I believe 14 or 15 measurements were taken, as well as photos of front back and both sides. I chose the options I wanted on their iPad app, and Michael suggested I go with their "Regular fit" and suggested black stitching for the buttonholes.

I'm not 100% sure if my shirt was made in Melbourne or not, but Michael did say that their offsite inhouse tailors are located in Pascoe Vale.

It took 5 weeks for the shirt to be completed. 

I asked for Mother of Pearl buttons, but instead I was given black on white pearlescent buttons made from a resin (I think). I can see why they were chosen as they match the shirt and the black buttonhole stitching. I would have preferred the use of a natural material but I didn't explicitly state that.

 

The shirt seems well constructed. French seams, very neat stitching and good stitch density. The collar and cuff are quite stiff from the french fuse they used and there is also french fuse used in the placket.

 

Michael said that I should take the shirt home, wear it and wash it a few times before coming back for adjustments. 

 

Unfortunately out of the box, the shirt armholes are too high and cause a few issues with arm movement. It's also too tight in the chest and upper back. The fabric itself is quite stiff and doesn't have much give to it, I haven't worn it out yet but I'm going to give it a few wears over the coming weeks and then take it back.

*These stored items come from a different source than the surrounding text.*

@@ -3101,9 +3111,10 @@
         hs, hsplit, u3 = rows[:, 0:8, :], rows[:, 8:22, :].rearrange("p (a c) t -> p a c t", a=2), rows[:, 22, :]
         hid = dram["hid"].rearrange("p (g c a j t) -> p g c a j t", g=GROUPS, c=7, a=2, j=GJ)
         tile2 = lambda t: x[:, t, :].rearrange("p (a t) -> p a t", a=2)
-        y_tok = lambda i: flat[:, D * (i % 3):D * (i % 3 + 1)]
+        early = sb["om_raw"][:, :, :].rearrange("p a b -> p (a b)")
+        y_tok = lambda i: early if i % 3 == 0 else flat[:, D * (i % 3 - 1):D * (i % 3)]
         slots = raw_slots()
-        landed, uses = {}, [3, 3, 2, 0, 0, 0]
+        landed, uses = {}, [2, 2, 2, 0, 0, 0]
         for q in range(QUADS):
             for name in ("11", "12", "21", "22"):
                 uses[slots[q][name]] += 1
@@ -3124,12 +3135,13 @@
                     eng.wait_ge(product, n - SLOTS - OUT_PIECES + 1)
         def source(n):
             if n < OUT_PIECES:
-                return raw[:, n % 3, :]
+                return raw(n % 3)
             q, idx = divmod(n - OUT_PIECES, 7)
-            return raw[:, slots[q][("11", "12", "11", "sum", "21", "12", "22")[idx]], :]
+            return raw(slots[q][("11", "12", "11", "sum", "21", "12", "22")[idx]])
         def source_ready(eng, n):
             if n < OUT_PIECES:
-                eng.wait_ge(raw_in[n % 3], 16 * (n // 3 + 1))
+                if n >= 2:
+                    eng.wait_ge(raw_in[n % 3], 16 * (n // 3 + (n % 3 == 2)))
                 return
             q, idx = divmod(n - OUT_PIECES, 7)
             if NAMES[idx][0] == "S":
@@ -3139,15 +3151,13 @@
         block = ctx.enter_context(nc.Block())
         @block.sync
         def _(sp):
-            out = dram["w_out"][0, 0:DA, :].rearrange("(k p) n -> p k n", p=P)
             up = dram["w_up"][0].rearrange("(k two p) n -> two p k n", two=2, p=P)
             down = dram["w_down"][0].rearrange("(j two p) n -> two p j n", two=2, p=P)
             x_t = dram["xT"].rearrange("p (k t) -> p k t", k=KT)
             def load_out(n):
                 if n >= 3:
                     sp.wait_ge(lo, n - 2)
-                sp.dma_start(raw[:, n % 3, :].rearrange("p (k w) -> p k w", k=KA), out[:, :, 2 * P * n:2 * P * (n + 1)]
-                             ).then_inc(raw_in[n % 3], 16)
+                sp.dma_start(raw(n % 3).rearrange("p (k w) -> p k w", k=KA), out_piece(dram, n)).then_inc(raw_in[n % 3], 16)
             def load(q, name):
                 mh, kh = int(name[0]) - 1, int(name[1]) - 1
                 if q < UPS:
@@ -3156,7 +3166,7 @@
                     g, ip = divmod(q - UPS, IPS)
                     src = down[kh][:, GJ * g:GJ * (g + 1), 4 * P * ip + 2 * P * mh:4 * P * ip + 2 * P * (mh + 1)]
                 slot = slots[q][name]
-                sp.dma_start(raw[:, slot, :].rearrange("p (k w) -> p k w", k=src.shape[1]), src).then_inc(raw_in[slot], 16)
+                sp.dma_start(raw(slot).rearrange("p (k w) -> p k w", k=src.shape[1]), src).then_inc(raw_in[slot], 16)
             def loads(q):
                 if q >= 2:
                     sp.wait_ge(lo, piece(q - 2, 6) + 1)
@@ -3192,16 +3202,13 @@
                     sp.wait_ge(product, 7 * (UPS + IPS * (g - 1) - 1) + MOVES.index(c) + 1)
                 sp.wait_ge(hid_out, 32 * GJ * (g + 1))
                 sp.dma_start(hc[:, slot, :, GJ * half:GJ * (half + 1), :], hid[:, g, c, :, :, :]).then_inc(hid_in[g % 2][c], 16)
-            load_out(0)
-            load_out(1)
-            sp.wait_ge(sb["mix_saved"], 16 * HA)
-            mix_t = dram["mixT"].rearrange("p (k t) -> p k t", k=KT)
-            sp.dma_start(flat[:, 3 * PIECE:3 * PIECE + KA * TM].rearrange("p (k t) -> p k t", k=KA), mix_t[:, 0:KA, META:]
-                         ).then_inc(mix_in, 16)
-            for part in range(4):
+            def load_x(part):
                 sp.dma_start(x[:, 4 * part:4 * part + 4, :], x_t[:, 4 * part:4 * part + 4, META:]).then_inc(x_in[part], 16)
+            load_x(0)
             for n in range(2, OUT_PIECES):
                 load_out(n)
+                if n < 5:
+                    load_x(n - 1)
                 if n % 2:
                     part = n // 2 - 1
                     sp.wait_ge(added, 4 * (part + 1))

Michael did say that if I wasn't happy with the shirt, that they'd make me another one - so I will probably be going back in and asking for that because of the overall tightness. Now at least I know what I want the most - full range of arm movement. I will report back after I go in for "adjustments" and see what they're willing to do.

 

I agree with mzmart about this being a semi-bespoke service. They do say they make a pattern from scratch, however the cutter and shirt maker are not the same person and at least for a shirt, for non-VIP customers, there is no fitting - just measurements and final product plus adjustments. As I said I have not been in for my adjustments yet, so I will let you guys know how that goes after I go see them again. 

My preference would be for the pieces that need to be re-made to be remade with a lower armhole, more room in the chest and upper back, more tapering at the lower back and I think due to the fabric weight, I will wear the shirt out instead of tucked, so a shorter hem at the back.
 

post #79 of 79
Just to round this off. Shoulder fixed and suit taken home. Nice enough final fit. Got the style a bit wrong but that's my fault for not being insistent. Yeah Ok overall. But ......a bit overpriced. Overall rating 7/10.